Supplied records:

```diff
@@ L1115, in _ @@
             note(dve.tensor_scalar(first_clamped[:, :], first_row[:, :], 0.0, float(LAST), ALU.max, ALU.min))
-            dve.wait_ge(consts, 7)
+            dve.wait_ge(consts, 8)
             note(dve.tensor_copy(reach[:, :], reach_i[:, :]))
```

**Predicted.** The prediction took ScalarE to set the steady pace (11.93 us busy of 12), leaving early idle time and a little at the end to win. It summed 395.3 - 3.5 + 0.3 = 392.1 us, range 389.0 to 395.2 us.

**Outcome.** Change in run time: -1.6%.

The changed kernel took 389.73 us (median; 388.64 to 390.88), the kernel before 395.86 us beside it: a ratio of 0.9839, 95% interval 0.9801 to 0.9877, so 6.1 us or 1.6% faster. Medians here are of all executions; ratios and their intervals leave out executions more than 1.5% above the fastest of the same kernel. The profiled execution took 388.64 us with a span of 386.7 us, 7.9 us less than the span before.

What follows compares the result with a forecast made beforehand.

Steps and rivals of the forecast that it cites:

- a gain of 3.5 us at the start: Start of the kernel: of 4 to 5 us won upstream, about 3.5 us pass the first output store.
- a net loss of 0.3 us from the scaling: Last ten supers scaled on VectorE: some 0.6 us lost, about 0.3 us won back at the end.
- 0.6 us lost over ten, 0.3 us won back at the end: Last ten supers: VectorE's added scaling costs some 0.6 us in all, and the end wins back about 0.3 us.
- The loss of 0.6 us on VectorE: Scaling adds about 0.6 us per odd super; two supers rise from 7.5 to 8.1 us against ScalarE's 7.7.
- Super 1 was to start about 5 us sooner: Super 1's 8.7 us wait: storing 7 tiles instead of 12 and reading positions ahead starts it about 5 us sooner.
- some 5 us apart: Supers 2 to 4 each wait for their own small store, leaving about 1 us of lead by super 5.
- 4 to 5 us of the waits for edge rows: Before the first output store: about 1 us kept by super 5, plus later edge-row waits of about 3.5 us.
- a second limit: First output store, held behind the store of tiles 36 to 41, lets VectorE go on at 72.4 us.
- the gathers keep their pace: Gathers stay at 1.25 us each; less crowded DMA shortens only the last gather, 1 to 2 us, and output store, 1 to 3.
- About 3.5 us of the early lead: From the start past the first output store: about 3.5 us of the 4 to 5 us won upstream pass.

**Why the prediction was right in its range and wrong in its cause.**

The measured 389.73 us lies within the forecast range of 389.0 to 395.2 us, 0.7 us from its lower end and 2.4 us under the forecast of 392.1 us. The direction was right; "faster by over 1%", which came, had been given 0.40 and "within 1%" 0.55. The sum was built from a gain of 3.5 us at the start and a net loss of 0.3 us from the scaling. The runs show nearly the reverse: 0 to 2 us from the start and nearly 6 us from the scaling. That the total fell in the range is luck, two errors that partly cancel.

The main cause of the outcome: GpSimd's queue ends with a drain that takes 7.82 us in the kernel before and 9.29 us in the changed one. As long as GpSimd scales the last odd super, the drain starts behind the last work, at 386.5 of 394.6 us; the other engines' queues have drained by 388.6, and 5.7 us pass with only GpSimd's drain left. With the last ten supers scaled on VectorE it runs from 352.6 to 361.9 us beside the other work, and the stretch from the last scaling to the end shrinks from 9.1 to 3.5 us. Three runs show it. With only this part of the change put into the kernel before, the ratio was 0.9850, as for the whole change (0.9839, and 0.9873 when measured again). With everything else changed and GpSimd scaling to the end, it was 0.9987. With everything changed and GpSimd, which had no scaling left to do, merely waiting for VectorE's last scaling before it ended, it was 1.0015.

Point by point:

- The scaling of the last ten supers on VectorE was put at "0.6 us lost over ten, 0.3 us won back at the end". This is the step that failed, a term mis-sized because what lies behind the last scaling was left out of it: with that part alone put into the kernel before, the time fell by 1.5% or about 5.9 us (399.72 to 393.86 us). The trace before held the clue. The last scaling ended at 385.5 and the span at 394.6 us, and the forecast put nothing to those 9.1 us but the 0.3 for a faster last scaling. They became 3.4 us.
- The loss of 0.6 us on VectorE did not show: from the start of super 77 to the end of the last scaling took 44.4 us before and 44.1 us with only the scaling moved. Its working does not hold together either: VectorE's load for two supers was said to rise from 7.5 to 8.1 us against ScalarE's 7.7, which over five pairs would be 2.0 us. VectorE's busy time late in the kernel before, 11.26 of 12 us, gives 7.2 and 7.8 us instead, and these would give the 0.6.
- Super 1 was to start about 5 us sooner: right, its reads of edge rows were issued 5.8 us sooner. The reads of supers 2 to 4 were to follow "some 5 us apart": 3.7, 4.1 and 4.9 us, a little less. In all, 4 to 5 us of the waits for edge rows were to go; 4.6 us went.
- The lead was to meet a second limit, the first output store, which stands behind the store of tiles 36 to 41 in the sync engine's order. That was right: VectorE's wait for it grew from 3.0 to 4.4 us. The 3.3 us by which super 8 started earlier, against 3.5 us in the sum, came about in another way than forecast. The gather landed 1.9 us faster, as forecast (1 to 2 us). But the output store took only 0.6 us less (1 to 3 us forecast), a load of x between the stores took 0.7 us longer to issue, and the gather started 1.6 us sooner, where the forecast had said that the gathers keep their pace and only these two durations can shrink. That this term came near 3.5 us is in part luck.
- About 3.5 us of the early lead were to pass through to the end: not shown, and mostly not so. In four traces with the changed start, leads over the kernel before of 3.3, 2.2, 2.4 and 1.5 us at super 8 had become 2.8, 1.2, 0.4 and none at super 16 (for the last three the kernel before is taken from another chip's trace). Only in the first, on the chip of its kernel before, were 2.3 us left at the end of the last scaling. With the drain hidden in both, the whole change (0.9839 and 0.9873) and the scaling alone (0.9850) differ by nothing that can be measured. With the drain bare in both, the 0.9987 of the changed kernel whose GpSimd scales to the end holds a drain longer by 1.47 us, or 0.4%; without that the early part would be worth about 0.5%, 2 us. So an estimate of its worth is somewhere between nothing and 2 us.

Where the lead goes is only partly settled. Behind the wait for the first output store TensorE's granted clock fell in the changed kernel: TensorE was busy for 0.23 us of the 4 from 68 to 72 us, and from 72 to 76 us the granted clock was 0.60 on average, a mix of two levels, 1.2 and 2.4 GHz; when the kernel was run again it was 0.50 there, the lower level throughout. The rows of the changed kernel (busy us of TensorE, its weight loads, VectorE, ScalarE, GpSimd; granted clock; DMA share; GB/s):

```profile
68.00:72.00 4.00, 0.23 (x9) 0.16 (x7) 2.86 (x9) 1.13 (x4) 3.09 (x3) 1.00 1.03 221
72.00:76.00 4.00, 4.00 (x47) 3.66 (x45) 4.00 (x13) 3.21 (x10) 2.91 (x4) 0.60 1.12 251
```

Try it: Copy out, from the listing above, every line that contains the word "lost".

Result:
- a net loss of 0.3 us from the scaling: Last ten supers scaled on VectorE: some 0.6 us lost, about 0.3 us won back at the end.
- 0.6 us lost over ten, 0.3 us won back at the end: Last ten supers: VectorE's added scaling costs some 0.6 us in all, and the end wins back about 0.3 us.
- The scaling of the last ten supers on VectorE was put at "0.6 us lost over ten, 0.3 us won back at the end". This is the step that failed, a term mis-sized because what lies behind the last scaling was left out of it: with that part alone put into the kernel before, the time fell by 1.5% or about 5.9 us (399.72 to 393.86 us). The trace before held the clue. The last scaling ended at 385.5 and the span at 394.6 us, and the forecast put nothing to those 9.1 us but the 0.3 for a faster last scaling. They became 3.4 us.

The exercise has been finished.